Across biological subdisciplines, the last decade has seen an explosion of high-dimensional datasets, including datasets for cells, species, immune systems, neurons and behaviour. At the ICTS workshop 'Unifying Theories in High-Dimensional Biophysics' we discussed whether this high dimensionality poses a challenge or opportunity for describing, understanding and predicting biological systems theoretically. We discussed methods, models and frameworks that can help with addressing empirical observations based on these high-dimensional datasets.
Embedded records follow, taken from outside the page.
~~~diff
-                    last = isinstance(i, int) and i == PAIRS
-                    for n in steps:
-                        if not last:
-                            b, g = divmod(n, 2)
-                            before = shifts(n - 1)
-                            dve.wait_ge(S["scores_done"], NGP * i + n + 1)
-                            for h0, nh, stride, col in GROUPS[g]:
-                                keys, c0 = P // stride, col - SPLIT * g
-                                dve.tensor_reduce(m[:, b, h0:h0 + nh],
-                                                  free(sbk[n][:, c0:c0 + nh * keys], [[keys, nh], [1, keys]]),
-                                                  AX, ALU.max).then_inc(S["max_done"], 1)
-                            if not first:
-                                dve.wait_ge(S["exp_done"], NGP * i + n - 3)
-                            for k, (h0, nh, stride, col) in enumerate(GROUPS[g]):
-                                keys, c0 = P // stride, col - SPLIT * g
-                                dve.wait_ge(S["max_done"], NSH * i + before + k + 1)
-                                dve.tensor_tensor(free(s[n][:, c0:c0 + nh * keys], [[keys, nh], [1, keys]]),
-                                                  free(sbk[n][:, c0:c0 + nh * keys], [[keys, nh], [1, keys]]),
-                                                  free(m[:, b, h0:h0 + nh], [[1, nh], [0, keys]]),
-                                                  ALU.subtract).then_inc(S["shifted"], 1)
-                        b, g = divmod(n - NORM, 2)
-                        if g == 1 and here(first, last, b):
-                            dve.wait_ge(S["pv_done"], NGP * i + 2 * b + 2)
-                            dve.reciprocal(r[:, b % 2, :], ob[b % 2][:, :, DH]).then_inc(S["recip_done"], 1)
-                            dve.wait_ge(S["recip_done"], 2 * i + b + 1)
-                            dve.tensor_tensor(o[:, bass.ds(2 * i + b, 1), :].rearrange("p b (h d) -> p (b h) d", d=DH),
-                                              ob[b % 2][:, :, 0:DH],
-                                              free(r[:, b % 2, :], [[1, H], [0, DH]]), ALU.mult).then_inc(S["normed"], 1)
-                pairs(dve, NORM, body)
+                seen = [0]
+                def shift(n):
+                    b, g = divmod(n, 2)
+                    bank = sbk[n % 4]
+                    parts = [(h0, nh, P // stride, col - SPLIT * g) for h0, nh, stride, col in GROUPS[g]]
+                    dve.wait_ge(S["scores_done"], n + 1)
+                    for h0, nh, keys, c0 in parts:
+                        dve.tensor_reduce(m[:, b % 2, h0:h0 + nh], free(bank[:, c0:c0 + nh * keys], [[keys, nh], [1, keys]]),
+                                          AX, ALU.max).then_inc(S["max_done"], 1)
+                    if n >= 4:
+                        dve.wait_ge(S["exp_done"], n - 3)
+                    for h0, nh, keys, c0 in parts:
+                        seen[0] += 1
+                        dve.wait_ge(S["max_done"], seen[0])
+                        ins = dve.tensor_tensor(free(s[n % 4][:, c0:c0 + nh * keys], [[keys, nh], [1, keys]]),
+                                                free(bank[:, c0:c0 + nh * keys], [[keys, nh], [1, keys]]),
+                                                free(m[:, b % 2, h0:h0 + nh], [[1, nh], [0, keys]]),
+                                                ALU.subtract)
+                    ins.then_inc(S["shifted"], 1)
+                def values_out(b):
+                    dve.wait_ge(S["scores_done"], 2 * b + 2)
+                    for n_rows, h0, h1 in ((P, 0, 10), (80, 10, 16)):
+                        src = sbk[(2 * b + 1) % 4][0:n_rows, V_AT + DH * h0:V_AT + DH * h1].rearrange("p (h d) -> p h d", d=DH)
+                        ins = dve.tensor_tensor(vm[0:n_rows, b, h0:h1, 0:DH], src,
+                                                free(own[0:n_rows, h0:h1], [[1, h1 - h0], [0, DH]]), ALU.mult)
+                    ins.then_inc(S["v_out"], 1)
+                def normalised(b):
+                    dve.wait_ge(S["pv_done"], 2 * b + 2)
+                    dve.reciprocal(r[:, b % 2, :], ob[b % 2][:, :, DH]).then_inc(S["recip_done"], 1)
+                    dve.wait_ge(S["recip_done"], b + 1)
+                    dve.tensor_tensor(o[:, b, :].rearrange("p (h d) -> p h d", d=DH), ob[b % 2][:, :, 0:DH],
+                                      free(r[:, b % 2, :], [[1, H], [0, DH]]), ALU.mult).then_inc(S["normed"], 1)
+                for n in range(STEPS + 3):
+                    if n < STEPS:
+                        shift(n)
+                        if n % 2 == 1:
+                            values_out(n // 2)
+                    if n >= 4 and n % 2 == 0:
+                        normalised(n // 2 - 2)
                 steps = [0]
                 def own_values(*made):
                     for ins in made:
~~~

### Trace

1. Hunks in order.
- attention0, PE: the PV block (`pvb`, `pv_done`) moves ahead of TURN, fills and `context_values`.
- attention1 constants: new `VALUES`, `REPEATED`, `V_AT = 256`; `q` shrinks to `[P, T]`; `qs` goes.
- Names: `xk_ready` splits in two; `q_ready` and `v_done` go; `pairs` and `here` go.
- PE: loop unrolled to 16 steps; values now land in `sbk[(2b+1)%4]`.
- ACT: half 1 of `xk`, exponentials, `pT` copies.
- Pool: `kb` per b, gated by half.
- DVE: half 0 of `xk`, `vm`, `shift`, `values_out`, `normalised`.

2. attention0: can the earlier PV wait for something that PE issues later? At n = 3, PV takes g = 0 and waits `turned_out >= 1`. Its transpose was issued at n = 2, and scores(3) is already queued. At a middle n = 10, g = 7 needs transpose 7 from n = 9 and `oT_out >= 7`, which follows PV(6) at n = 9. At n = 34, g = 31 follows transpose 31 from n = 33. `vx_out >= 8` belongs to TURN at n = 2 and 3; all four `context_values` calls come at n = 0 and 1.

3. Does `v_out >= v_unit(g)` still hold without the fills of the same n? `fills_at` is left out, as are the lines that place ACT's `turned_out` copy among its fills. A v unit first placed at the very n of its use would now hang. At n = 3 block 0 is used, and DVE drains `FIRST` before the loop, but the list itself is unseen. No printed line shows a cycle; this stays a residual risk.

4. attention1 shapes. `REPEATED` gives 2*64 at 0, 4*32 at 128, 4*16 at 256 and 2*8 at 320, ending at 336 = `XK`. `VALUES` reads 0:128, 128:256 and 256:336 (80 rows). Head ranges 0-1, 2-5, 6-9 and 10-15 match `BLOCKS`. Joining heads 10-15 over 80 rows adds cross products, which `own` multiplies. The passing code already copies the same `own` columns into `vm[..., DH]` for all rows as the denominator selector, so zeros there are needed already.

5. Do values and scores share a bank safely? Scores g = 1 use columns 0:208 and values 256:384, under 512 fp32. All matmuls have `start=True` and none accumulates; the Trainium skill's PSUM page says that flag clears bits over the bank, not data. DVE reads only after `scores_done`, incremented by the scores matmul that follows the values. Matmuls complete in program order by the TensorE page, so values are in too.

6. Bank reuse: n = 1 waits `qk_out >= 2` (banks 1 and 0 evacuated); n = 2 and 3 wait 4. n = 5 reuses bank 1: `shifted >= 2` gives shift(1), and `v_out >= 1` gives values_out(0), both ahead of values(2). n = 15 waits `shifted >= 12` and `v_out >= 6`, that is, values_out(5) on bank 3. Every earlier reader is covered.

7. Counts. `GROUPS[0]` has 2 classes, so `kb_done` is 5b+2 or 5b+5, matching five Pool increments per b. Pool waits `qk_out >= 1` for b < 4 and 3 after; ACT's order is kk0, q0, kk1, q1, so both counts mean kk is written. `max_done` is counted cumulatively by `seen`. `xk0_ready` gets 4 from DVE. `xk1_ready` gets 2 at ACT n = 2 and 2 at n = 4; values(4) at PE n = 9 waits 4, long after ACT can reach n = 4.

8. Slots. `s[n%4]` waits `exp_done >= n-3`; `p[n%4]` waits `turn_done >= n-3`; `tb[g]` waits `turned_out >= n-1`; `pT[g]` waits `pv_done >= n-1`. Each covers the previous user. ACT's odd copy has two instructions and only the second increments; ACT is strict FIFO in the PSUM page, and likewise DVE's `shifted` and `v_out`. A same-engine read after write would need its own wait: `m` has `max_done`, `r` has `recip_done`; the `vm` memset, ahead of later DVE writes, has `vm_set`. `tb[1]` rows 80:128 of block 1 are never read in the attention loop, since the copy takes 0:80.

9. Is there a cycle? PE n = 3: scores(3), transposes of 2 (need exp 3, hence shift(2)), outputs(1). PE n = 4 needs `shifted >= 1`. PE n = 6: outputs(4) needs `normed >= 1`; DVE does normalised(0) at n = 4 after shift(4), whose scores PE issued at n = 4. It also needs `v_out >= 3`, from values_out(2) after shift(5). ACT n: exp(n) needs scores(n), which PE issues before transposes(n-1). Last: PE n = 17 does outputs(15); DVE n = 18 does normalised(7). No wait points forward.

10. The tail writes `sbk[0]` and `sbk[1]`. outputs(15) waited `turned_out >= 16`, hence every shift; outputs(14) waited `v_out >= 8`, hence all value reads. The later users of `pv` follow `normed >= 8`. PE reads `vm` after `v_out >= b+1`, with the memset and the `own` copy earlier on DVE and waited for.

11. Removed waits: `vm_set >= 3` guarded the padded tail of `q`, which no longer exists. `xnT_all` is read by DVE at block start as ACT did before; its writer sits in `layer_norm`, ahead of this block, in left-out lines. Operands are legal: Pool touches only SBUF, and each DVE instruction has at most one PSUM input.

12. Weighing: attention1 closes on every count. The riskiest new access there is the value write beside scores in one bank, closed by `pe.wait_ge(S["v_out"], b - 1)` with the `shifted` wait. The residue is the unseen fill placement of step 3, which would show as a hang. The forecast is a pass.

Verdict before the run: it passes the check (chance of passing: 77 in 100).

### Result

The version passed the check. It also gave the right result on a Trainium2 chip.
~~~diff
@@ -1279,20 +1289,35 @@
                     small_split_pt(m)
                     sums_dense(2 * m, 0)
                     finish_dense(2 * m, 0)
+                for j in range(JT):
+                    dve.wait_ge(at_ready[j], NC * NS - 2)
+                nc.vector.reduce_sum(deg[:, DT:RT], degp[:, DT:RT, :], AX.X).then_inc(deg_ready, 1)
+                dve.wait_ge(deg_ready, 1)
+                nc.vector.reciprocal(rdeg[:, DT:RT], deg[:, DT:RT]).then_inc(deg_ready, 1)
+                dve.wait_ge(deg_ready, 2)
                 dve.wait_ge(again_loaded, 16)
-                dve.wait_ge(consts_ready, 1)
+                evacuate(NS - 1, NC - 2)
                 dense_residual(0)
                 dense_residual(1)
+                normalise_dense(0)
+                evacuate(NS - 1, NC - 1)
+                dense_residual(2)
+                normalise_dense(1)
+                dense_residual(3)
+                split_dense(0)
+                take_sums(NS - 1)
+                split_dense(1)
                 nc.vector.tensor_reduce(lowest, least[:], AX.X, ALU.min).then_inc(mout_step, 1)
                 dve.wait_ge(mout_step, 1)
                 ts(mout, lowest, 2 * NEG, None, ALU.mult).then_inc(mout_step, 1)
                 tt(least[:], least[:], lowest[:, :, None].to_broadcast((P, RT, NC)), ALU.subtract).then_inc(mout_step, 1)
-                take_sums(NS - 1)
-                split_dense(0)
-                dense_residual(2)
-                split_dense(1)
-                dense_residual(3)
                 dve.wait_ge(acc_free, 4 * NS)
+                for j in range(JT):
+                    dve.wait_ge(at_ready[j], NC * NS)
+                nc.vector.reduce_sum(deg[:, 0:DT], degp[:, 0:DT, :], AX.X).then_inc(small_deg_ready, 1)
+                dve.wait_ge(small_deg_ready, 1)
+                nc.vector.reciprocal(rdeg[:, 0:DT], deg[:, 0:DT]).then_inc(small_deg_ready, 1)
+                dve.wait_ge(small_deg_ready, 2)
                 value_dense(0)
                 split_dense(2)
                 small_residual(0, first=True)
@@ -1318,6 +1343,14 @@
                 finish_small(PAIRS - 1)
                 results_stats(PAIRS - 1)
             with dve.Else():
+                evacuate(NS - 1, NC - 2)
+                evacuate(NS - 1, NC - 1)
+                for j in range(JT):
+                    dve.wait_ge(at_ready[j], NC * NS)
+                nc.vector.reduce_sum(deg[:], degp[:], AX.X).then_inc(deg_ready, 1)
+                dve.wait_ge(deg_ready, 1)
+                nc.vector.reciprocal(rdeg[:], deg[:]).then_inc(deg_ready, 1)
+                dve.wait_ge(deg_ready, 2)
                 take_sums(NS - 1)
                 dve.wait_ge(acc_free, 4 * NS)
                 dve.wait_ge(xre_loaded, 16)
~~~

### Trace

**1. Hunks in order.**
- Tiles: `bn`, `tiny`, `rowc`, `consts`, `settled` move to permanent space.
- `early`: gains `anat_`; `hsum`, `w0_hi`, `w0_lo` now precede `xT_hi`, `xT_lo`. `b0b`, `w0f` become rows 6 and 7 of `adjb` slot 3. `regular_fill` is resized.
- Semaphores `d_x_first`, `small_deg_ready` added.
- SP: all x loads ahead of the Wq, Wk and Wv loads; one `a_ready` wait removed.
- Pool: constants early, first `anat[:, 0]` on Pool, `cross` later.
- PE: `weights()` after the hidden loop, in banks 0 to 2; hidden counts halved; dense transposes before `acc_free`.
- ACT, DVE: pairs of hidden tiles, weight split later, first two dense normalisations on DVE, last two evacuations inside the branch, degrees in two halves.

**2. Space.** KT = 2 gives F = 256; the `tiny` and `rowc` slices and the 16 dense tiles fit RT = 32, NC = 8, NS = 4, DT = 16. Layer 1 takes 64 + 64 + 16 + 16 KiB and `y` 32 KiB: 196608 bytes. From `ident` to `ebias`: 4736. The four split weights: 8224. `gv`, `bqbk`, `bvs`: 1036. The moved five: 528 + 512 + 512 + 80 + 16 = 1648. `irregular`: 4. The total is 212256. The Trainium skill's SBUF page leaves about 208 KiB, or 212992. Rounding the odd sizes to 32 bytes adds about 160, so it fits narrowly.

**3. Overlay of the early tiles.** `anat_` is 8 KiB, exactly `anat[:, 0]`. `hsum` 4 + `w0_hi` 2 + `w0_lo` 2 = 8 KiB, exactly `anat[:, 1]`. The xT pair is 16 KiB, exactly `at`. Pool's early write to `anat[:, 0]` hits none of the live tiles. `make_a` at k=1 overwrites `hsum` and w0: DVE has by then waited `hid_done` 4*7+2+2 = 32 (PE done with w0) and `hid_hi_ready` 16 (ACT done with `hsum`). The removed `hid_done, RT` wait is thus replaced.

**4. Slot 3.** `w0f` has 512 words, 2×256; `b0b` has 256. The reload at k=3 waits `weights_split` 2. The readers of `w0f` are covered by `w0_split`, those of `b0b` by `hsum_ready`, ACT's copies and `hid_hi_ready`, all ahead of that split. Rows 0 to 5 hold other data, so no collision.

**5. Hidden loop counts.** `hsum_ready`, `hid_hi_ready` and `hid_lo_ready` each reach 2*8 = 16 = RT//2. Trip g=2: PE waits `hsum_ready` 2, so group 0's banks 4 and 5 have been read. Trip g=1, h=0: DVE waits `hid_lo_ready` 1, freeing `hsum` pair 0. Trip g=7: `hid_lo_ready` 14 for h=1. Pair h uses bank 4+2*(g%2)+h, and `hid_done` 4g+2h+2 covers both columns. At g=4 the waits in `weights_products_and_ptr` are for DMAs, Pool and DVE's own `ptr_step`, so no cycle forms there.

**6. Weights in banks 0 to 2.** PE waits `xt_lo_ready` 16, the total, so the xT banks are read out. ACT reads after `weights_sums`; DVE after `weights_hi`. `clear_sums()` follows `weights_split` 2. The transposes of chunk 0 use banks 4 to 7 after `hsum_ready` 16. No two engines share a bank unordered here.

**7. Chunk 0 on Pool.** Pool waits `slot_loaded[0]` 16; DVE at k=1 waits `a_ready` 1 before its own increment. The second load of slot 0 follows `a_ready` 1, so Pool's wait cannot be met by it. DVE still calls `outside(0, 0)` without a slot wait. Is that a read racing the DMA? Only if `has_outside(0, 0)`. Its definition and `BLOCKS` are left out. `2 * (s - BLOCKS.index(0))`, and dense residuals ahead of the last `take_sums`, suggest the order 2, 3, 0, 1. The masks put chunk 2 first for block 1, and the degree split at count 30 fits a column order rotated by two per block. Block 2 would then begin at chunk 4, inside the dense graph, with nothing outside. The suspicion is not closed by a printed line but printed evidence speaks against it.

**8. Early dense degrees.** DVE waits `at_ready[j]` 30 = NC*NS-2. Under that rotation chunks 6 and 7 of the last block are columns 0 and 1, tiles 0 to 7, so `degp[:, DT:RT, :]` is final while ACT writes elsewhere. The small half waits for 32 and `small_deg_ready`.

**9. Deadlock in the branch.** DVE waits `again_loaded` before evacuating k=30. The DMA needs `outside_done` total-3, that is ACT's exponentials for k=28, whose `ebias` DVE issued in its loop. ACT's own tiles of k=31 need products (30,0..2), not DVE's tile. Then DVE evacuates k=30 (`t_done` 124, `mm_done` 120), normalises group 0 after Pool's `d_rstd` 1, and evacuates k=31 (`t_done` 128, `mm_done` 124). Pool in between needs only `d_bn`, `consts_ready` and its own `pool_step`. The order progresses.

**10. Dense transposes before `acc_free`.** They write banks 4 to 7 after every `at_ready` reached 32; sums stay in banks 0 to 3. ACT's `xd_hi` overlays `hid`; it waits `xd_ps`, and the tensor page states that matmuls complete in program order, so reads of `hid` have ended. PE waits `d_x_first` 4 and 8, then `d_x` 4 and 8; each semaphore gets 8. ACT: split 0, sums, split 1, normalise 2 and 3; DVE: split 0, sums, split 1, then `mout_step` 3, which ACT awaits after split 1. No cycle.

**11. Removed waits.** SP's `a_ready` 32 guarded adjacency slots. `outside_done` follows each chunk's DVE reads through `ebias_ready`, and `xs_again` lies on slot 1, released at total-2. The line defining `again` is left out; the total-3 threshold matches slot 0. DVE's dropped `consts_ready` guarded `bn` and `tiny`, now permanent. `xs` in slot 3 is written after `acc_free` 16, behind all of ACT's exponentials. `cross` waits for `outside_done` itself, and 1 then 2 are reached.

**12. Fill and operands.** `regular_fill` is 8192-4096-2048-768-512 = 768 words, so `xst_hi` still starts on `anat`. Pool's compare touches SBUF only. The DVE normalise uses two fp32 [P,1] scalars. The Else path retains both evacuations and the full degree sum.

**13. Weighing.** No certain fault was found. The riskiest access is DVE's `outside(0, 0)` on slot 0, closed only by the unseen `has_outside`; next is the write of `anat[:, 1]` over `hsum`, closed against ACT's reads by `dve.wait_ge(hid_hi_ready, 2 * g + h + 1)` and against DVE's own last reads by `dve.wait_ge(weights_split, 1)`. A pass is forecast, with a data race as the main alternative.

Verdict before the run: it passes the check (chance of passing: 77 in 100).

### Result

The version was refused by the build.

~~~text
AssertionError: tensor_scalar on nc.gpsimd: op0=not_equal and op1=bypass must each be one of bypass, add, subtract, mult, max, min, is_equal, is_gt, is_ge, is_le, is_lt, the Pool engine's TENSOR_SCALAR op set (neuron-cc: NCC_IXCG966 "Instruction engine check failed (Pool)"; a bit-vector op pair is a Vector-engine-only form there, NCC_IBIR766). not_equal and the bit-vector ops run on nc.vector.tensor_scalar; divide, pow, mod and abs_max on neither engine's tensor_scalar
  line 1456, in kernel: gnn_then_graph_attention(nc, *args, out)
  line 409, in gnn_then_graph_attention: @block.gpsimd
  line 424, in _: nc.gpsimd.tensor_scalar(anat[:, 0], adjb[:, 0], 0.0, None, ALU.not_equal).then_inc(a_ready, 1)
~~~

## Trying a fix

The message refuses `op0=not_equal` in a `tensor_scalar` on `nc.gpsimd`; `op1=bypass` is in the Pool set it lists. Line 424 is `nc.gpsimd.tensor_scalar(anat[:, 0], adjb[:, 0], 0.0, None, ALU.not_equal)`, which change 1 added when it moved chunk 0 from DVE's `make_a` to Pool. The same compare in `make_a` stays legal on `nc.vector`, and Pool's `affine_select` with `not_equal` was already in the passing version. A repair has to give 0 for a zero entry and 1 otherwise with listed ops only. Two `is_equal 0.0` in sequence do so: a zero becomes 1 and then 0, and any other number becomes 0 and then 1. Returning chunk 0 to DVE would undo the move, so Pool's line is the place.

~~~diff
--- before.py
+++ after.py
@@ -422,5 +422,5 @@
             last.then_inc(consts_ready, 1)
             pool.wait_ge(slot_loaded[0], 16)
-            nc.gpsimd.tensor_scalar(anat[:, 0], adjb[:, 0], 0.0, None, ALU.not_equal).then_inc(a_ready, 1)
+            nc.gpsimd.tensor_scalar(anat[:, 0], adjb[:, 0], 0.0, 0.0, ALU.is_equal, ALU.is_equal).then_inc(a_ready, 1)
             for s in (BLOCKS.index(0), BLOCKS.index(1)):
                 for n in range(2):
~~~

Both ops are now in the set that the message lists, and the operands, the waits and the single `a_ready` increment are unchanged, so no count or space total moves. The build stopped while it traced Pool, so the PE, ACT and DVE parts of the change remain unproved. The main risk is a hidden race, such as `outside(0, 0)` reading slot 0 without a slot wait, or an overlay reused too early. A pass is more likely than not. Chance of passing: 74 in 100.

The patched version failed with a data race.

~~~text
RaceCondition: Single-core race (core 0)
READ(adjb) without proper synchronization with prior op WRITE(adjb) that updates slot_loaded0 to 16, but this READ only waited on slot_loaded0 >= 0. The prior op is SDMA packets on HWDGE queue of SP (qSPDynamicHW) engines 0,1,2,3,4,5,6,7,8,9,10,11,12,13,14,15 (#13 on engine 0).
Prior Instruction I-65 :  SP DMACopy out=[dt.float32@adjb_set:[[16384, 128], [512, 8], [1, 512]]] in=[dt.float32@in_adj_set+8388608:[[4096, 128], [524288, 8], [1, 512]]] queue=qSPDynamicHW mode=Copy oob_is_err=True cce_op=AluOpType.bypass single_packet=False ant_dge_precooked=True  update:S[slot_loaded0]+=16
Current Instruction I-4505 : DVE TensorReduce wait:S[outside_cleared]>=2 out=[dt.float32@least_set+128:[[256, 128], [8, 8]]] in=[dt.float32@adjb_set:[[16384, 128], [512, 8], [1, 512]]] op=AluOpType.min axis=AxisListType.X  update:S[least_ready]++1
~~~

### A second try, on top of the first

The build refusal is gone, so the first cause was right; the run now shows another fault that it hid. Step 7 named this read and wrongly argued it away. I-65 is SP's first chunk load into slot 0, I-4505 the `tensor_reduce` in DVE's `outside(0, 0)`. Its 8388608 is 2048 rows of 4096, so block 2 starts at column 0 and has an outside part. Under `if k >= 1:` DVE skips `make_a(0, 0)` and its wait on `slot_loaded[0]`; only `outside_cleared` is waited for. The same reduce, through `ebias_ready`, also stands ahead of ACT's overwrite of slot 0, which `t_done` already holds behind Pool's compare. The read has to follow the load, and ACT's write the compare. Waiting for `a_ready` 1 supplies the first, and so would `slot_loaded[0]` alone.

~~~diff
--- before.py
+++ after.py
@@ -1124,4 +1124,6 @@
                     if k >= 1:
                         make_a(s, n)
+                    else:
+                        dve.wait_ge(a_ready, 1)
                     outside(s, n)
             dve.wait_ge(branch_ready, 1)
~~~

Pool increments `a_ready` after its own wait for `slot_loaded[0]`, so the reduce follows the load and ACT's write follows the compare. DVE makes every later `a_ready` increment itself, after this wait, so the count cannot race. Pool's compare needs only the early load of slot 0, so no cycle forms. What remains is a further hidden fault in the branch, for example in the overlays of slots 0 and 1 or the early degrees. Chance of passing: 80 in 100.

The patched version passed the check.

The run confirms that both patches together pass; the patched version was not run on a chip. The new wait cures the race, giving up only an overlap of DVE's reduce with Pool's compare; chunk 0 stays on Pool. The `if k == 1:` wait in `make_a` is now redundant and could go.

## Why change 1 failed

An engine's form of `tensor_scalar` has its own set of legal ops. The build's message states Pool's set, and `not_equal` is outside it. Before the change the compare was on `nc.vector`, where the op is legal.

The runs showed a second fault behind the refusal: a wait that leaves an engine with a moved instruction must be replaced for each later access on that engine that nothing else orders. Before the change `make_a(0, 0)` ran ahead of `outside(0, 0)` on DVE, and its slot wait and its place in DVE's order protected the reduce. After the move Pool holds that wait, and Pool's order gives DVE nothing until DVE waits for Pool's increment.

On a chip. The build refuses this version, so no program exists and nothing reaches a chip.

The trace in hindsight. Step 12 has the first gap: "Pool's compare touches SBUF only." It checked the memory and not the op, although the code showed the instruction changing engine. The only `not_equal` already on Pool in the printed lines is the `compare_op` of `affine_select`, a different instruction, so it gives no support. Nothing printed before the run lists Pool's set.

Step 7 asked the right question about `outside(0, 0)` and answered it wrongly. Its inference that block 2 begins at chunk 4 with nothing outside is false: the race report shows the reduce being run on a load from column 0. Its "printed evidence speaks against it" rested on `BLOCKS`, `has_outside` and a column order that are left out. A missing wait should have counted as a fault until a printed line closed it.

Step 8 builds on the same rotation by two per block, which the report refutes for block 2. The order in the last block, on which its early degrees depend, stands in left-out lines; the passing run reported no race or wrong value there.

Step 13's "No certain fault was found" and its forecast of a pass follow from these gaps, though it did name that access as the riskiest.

We summarize the challenges and opportunities that emerged in discussions according to individual participants below.

Paper Structure

This paper contains 29 sections, 4 figures.

Figures (4)

  • Figure 1: Sloppy landscapes of optimal gene regulation. a) Genes are expressed in the spatially complex geometry of the nucleus, based on multiple genomic regions upstream and/or downstream of the gene that can regulate a single gene together as well as multiple genes. b) Even in the simplest possible model where these regulatory regions activate expression based on threshold concentrations $\theta$ of an input, the optimal positioning of these thresholds that maximizes transfer of developmental information $I(Z_{\{\theta_1,\theta_2\}};x)$ is 'sloppy’: c) This implies that the eigenvalues $\lambda$ of the Hessian matrix at the optimum span several decades (adapted from Ref Baueretal).
  • Figure 2: Waddington landscapes constitute a low dimensional representation of cell fate decisions. The figures shows two distinct potential landscapes that could putatively describe the differentiation of a cell into two alternative types. These constitute different geometrical possibilities for the low dimensional behaviour. A) There is a direct path from the central attractor into the two alternative attractors. B) On exiting the central attractor, the flow goes towards the second saddle point and is subsequently diverted towards one of the attractors. Adapted from Ref. raju2024geometrical.
  • Figure 3: Contrastive learning can reveal generalizable similarity rules in the complex sequence to function map of immune receptors and their ligands. Cartoons of A) a binding energy landscape describing T cell receptor specificity to different peptide ligands and B) the co-variance of this landscape with receptor sequence similarity. By 'aligning' the peaks in the landscape the co-variance structure is expected to generalize to a greater extent across ligands as illustrated by the marginal distributions (insets). C) Contrastive learning optimizes receptor similarity metrics to minimize the distance between receptors which are co-specific to a common ligand, while encouraging uniform use of the representation space. [Adapted from Ref. pyo2025data].
  • Figure 4: Low-dimensional dynamics in the behavior of C. elegans. We show a 3D projection of embedded worm posture trajectories illustrating forward (blue) and backward (red) locomotion through approximately orthogonal collections of cycles, a simplification of the full 7D state space ahamed2021capturing. Cartoon arrows are a reminder that the geometry of this space carries fundamental dynamical information, such as the Lyapunov exponents. Figure credit: Tosif Ahamed.